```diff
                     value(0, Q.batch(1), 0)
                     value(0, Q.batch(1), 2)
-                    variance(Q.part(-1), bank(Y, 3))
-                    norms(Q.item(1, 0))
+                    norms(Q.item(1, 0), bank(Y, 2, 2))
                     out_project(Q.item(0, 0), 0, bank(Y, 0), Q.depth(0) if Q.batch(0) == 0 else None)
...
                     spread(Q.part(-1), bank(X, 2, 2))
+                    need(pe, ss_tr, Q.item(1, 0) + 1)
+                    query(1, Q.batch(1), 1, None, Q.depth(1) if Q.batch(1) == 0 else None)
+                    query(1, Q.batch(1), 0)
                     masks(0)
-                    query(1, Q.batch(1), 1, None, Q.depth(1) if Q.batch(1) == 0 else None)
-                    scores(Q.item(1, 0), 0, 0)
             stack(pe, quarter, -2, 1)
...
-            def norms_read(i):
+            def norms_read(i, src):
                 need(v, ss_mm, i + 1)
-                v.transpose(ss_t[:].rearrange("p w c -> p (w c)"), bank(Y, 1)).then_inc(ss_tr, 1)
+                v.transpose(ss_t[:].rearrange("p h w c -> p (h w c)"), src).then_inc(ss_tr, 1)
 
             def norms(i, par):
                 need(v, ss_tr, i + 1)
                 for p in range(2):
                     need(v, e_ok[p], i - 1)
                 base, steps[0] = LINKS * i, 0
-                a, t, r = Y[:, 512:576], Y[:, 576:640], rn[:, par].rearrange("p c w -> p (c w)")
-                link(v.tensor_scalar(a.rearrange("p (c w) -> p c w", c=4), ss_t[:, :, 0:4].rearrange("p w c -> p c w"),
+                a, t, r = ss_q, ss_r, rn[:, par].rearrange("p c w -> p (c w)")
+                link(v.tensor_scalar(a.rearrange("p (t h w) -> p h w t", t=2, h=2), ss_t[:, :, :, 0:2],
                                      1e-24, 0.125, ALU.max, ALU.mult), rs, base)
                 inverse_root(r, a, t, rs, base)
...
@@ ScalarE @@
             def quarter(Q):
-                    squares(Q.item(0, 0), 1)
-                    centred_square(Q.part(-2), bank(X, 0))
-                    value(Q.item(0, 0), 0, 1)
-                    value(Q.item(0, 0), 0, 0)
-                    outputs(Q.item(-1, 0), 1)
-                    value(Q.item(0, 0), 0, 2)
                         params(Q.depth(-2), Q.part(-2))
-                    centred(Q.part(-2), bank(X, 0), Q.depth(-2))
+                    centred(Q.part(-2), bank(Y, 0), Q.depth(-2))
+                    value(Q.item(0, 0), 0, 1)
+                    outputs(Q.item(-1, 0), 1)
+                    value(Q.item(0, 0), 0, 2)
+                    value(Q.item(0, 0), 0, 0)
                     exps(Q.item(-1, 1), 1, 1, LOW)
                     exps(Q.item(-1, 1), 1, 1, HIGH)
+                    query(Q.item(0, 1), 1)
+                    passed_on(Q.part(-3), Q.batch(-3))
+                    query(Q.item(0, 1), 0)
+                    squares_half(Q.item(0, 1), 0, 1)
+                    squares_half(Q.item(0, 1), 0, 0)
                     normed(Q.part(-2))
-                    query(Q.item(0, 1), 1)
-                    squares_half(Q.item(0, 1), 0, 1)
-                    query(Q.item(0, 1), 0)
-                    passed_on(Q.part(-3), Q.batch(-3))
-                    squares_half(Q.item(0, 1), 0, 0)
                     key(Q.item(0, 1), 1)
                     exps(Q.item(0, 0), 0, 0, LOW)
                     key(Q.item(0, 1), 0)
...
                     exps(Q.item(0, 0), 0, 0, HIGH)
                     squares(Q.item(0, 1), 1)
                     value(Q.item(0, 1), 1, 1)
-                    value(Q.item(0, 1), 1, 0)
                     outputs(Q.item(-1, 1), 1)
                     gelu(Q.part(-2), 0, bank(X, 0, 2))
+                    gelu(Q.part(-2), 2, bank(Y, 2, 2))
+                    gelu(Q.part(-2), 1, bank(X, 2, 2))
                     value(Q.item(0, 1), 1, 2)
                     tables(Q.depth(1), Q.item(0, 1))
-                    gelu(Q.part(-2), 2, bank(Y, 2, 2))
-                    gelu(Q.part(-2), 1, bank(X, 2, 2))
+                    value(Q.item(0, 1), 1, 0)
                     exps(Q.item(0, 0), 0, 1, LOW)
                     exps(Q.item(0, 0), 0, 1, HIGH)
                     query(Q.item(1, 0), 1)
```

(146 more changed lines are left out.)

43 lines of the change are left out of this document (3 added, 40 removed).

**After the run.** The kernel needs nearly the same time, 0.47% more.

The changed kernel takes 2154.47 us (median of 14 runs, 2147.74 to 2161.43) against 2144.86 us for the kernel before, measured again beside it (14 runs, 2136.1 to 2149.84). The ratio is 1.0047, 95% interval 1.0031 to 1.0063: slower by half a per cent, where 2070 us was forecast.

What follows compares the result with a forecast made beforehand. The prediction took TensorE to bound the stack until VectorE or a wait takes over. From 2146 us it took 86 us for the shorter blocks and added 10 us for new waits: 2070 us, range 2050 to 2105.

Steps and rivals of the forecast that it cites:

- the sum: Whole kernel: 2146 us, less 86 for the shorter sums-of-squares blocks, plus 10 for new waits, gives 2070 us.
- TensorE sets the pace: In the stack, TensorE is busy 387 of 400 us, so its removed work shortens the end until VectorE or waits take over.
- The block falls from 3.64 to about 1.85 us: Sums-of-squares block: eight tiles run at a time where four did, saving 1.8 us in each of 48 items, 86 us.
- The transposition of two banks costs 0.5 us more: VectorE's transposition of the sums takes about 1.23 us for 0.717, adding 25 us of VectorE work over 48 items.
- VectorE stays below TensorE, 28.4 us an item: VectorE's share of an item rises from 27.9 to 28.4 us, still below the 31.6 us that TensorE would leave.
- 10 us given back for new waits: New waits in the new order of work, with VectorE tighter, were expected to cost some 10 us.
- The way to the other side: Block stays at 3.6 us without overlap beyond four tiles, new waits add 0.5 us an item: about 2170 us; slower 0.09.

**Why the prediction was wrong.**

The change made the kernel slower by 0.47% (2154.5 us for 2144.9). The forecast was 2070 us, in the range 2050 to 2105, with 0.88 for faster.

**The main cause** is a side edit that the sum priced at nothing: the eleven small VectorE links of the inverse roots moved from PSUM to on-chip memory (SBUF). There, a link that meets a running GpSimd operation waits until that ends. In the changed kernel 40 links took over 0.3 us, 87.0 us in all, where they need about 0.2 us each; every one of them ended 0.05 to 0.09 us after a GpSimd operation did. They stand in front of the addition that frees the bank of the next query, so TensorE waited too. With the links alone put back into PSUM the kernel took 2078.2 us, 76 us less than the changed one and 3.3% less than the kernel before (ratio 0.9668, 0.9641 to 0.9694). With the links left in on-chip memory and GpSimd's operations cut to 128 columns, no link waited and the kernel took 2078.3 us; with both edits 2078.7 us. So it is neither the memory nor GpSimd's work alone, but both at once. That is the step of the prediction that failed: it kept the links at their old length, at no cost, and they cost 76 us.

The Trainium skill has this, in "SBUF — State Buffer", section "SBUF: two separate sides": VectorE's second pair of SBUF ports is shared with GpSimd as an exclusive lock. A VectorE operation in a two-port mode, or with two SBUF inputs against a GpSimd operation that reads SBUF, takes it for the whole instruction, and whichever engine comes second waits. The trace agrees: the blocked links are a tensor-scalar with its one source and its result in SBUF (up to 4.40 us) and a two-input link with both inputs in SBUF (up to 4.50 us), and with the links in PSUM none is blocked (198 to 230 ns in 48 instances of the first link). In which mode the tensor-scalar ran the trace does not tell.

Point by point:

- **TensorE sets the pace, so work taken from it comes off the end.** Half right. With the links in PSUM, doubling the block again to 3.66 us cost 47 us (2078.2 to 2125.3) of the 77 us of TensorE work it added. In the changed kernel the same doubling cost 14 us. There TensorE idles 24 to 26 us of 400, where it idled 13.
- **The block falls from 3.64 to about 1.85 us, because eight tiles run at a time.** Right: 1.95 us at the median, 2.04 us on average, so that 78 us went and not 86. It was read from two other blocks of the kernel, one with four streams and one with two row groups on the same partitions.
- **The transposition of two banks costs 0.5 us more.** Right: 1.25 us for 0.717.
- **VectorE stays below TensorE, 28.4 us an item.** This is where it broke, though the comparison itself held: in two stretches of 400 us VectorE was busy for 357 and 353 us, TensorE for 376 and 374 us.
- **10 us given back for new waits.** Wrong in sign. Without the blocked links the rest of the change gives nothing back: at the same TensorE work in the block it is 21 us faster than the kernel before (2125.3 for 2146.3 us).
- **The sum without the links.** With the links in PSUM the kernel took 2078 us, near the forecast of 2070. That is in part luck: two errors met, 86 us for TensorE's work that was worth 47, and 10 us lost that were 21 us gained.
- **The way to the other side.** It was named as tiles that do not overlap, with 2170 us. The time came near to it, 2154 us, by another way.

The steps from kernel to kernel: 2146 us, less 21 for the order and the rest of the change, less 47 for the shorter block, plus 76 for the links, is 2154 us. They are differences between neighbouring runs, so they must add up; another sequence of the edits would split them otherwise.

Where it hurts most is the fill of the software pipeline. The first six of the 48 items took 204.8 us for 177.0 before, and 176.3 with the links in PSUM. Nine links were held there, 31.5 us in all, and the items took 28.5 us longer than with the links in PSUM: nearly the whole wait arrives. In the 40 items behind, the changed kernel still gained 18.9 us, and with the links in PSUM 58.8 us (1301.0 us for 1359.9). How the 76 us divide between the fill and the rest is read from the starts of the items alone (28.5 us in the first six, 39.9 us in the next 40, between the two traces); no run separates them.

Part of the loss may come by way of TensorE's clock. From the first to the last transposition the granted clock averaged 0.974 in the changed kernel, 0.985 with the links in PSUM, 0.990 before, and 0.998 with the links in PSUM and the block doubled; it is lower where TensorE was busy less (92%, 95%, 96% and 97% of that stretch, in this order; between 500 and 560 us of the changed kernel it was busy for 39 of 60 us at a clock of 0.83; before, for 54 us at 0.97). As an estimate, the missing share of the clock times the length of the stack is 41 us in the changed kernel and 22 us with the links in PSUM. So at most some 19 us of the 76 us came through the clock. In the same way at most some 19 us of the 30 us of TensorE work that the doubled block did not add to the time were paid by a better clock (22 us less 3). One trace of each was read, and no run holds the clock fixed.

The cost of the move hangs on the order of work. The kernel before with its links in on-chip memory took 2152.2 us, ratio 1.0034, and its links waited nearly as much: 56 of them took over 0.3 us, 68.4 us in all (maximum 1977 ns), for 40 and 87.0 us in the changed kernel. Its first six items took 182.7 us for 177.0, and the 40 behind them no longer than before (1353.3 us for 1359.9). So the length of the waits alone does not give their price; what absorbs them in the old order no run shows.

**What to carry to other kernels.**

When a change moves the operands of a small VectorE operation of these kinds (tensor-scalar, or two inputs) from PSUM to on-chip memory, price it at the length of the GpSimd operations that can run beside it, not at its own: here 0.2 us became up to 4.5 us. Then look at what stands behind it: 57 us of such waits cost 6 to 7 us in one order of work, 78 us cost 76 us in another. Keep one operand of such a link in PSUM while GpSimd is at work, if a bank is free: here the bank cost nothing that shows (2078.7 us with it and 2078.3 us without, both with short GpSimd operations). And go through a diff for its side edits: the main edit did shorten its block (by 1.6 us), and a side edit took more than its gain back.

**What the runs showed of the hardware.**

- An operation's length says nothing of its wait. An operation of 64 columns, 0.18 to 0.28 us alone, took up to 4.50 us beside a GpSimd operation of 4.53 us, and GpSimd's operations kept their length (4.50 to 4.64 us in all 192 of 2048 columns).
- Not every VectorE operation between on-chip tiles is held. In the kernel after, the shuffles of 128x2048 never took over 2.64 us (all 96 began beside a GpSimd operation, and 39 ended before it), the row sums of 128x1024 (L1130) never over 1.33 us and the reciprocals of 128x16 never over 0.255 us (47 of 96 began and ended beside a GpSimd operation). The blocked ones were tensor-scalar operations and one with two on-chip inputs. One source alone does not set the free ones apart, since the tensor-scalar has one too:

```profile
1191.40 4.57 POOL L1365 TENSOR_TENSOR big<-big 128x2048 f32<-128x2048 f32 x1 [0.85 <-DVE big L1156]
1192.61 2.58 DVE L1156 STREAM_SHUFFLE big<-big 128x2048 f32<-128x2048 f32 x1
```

■ What you should do: Among the entries above, the lines between the ones containing "43 lines of" and "time, 0.47% more.", inclusive, are to be transcribed exactly. No other line is to be given.

■ Response to the exercise:
43 lines of the change are left out of this document (3 added, 40 removed).

**After the run.** The kernel needs nearly the same time, 0.47% more.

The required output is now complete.